Та девушка появилась у них в середине осени. Видно, долго шла, запыхалась, выбилась из сил и села прямо на краю дороги. Сидела, уронив рядом тощую котомочку, поникнув плечами, тяжело дыша и не шевелясь от изнеможения. Из закрытых глаз текли крупные, как летние капли дождя, слёзы.
Первой подошла к ней жена старосты. Она ведь в деревне главная.
— Ты чья? Откуда? – гордо спросила старостиха.
Девушка лишь тяжело вздохнула, не открывая глаз и не шевелясь.
— Я жду ответа, — недовольно сказала старостиха.
— Из Полянки. Я из Полянки, — с трудом произнесла девушка.
— А-а-а. Из погорельцев значит. Ладно, живи у нас, — милостиво разрешила старостиха. И, пригладив сарафан и гордо расправив плечи, отошла, полная достоинства и сознания выполненного долга.
Подошли посмотреть на погорелицу и другие бабы.
— Бедняжка, такой страшный пожар. Вся деревня выгорела…
— Так далеко…
— Совсем одна…
— Я бы, наверное, от страха умерла. Ужас!
Посудачили и ушли. У каждого свои дела, не до пришлой.
К вечеру похолодало. Девушка немного отдышалась, но её начал бить озноб. Нужно было как-то устраиваться на ночлег. Она огляделась. На улице не было никого, все сидели по своим избам, у тёплых печек, а на столе в каждой избе стоял горячий ужин. Слёзы снова потекли из глаз девушки. Ей вдруг стало невыразимо жаль себя, голодную, замерзающую на пустой деревенской дороге. «Надо было постараться и дойти до следующей деревни, там бы, наверное, пустили в какой-нибудь дом. Может уже бы спала на тёплой печке», — горестно прошептала она и закрыв глаза легла на холодную землю, собираясь умереть.
— Пошли, хватит мёрзнуть, — толкнул её кто-то за плечо.
Девушка открыла глаза. Перед ней стоял некрасивый, растрёпанный парень с чуть кривоватой шеей.
— Вы кто? – всхлипнула погорелица.
— Серый. Пошли, ночью заморозок будет. Нечего тебе тут оставаться.
Она больше ничего не сказала и покорно пошла за ним следом.

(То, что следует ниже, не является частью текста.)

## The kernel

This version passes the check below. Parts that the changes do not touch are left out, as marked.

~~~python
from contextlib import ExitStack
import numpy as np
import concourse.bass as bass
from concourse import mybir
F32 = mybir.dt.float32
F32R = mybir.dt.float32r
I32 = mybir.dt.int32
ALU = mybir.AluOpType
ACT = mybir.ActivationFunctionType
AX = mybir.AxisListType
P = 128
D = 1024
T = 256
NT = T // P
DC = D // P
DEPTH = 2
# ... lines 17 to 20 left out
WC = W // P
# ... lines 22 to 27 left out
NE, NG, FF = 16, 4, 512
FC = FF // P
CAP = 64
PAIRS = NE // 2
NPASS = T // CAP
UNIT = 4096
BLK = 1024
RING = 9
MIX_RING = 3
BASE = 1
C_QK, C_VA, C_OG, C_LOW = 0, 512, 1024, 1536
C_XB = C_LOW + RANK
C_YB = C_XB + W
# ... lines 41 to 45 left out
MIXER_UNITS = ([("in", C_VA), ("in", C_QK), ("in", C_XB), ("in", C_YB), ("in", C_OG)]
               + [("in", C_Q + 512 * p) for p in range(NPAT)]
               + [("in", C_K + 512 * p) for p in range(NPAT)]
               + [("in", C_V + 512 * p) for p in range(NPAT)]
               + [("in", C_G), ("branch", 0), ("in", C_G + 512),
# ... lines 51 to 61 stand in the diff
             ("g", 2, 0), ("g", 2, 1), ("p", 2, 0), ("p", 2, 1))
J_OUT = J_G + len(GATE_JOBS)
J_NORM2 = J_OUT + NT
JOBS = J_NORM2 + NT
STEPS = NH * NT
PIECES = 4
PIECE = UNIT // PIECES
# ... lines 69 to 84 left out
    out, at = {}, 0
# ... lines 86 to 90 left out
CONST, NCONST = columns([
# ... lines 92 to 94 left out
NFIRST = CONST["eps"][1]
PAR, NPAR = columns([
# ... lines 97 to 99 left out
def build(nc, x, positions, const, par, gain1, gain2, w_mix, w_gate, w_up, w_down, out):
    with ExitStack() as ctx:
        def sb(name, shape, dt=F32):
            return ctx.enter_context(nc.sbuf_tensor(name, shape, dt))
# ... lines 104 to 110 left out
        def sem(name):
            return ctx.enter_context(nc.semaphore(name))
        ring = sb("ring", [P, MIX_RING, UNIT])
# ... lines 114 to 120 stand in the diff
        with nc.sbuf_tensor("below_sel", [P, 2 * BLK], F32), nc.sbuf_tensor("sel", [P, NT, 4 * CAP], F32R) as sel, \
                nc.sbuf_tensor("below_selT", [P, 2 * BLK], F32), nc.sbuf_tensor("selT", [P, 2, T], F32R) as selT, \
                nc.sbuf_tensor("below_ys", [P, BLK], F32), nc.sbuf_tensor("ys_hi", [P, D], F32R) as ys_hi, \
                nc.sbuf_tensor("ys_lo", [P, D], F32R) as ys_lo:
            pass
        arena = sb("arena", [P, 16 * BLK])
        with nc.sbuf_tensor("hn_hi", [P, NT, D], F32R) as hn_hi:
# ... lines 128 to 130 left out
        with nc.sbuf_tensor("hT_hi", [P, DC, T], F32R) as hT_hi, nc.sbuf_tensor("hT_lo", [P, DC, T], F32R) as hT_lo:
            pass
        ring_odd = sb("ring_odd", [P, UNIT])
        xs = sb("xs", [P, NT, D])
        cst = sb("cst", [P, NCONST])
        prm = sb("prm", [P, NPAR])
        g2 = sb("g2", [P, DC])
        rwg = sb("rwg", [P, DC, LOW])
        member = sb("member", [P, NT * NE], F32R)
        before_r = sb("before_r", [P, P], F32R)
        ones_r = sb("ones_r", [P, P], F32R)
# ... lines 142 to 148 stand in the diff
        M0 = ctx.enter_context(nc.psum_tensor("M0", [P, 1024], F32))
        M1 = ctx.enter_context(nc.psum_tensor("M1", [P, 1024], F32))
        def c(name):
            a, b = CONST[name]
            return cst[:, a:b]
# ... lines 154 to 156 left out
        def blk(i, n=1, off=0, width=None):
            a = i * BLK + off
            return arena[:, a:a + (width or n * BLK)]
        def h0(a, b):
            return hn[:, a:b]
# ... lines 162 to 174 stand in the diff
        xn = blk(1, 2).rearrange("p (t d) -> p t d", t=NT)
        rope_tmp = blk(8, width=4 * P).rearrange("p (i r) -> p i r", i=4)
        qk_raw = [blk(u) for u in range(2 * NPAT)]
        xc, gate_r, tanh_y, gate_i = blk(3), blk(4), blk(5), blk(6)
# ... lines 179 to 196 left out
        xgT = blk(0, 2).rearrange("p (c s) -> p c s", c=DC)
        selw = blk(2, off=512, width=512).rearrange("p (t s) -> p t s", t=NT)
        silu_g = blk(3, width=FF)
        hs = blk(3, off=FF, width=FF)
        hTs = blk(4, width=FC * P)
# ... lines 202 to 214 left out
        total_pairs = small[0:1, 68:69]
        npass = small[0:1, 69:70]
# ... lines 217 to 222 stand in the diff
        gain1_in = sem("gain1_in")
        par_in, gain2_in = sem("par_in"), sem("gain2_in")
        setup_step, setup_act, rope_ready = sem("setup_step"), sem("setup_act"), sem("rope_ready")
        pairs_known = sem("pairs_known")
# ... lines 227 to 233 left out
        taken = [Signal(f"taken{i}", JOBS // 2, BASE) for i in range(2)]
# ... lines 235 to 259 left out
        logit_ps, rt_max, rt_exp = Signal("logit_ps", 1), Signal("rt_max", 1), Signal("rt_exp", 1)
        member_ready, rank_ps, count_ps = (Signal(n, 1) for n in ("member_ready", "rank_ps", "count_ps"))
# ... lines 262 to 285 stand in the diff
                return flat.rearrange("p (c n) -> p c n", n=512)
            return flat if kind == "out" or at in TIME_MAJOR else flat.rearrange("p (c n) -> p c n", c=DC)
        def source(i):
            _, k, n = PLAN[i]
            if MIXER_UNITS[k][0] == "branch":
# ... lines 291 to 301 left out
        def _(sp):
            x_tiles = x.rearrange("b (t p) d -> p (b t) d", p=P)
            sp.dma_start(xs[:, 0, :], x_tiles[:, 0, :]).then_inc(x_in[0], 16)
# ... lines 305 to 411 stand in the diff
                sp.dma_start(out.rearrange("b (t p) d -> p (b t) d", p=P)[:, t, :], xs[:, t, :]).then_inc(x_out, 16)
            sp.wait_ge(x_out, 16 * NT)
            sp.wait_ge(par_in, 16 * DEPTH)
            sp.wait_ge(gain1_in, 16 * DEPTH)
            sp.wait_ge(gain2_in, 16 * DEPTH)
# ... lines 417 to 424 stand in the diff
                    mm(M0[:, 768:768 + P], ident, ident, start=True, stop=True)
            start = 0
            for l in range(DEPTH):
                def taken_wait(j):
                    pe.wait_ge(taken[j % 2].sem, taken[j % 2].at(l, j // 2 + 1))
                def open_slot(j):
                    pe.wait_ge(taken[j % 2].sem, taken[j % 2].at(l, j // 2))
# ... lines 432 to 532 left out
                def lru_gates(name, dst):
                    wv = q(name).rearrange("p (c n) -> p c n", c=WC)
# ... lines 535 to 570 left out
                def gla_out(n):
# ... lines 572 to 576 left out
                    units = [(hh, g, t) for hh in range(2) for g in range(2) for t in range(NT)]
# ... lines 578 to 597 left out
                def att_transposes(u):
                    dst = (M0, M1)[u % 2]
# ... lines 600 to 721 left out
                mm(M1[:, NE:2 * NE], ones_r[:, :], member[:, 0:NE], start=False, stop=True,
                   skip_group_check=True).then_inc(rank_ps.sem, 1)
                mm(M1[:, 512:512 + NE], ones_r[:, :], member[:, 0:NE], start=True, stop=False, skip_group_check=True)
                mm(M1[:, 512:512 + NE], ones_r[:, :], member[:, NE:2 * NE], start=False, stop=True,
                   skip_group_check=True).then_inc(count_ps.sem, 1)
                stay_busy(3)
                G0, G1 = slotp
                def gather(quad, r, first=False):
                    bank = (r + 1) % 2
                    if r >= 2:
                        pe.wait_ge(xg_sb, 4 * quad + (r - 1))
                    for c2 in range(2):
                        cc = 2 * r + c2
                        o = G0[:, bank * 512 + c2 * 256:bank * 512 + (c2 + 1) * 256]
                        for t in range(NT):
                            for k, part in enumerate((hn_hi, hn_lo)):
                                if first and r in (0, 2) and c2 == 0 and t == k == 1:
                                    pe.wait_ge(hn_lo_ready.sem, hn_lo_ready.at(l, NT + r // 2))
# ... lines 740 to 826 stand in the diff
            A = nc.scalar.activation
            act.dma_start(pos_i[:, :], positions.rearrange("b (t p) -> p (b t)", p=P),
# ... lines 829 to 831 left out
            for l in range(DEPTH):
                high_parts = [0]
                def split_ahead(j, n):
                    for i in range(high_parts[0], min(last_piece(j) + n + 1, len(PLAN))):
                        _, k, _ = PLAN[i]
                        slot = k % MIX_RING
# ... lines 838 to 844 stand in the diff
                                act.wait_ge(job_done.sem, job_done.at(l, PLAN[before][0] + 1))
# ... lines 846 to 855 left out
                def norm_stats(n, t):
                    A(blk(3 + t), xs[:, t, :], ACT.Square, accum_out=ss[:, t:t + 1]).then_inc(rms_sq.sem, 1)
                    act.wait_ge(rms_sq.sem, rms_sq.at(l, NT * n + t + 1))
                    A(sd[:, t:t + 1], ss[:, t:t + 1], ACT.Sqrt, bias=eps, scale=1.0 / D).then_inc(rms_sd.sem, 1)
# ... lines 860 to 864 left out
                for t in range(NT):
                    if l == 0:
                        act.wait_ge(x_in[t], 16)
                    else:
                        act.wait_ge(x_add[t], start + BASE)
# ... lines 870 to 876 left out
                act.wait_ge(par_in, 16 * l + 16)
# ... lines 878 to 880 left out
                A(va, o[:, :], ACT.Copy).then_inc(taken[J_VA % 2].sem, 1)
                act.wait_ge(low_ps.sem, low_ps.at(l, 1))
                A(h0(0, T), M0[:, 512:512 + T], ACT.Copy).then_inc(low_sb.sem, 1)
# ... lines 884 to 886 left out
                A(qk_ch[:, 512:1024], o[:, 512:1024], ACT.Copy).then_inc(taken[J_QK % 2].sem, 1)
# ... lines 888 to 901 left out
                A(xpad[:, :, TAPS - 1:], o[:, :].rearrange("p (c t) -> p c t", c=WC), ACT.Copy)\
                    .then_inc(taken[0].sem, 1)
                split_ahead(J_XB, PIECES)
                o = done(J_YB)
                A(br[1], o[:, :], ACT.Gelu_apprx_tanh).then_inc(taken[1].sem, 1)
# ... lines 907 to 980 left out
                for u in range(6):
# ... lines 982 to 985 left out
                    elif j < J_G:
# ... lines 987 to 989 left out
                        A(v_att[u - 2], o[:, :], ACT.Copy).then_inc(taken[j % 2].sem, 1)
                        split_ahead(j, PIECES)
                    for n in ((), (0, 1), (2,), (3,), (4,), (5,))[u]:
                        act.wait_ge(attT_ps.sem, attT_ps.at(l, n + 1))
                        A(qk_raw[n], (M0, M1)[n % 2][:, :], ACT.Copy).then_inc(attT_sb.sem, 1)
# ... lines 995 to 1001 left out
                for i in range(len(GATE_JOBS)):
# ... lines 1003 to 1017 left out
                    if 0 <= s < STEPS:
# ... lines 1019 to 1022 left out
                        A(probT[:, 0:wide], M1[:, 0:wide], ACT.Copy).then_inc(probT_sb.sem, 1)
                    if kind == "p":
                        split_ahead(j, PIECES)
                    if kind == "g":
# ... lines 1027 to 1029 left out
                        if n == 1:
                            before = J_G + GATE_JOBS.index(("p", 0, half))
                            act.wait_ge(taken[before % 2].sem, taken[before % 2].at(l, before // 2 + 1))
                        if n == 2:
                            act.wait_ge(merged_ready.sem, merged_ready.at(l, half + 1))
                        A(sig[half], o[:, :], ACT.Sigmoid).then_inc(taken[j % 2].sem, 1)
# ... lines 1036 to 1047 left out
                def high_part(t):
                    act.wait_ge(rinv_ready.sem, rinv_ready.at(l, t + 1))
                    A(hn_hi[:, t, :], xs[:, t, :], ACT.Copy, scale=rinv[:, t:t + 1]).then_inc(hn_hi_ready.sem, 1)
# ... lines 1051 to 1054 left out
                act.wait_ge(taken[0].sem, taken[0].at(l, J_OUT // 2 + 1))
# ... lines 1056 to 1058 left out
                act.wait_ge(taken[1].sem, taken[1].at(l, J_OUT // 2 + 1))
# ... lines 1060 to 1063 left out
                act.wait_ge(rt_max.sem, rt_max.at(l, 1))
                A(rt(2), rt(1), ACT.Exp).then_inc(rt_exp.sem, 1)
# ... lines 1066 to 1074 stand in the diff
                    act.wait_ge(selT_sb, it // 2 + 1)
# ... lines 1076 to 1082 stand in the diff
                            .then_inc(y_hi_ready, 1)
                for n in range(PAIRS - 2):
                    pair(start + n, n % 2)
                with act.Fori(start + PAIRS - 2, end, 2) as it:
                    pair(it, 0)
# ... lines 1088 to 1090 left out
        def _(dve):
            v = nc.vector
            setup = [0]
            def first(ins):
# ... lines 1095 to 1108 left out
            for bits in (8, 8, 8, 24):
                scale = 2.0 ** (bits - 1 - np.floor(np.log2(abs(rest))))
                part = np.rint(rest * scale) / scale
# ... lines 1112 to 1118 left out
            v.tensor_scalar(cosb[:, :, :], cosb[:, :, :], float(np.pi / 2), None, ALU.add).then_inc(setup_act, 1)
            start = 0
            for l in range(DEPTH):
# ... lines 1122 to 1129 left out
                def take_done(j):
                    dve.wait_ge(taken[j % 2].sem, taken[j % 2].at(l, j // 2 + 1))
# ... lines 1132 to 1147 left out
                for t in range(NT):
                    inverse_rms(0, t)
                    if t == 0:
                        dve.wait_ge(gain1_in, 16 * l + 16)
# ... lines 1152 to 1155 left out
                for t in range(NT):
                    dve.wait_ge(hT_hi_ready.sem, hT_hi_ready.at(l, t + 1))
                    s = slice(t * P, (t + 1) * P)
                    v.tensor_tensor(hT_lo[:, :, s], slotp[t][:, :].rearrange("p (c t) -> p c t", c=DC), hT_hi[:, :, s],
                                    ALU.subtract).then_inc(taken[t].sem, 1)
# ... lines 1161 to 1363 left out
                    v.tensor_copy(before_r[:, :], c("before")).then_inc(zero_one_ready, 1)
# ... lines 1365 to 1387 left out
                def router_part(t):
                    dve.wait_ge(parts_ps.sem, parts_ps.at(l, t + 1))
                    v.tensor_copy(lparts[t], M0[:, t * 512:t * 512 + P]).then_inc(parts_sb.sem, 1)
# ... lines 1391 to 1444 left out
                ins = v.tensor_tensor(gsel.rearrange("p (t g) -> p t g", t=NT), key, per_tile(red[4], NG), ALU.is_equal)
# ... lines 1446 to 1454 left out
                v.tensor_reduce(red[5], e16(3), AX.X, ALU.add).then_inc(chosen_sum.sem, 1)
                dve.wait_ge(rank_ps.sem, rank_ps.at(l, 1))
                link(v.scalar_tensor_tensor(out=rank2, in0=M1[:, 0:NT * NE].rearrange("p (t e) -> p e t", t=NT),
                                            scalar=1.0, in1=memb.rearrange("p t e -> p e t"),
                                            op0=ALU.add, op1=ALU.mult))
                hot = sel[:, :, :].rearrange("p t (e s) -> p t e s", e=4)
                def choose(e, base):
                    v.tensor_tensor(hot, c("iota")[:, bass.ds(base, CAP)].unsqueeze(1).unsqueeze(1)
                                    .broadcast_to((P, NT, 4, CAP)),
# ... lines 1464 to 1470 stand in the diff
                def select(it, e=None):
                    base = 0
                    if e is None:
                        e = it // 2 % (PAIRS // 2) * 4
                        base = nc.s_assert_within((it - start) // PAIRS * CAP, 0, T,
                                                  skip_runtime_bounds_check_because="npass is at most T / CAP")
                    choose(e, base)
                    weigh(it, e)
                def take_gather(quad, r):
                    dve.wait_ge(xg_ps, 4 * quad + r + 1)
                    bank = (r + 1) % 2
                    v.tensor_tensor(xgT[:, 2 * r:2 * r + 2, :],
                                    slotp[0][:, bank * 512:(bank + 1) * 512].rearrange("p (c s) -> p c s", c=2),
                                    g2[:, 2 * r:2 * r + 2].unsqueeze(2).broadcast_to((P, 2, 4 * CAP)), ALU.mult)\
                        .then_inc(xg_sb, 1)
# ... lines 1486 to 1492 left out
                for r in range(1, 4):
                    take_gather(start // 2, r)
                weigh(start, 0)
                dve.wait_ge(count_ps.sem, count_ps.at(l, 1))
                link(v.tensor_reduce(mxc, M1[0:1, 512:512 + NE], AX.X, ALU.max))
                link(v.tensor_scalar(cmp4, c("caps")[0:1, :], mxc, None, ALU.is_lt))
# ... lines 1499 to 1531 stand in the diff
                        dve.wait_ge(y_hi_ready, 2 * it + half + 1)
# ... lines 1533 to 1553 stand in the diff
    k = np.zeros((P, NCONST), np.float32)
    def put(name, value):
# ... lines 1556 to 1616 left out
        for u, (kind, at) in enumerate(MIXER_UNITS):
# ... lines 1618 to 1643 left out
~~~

Избушка Серого тоже была грязная и неказистая. Но так там было тепло, такой вкусный был ужин, что девушке показалось, будто она попала на то волшебное озеро, о котором так много слышала дома. Вода там всегда прозрачная и тёплая, в лесу столько всего, что никогда голодной не будешь, и такое всё вкусное, что и словами не передать. И так тепло у того волшебного озера, что и дома не надо, прямо на шёлковой травке можно спать, не замёрзнешь. И лучше того озера места на свете нет.
Девушка заулыбалась:
— Хорошо здесь. Прямо как на волшебном озере.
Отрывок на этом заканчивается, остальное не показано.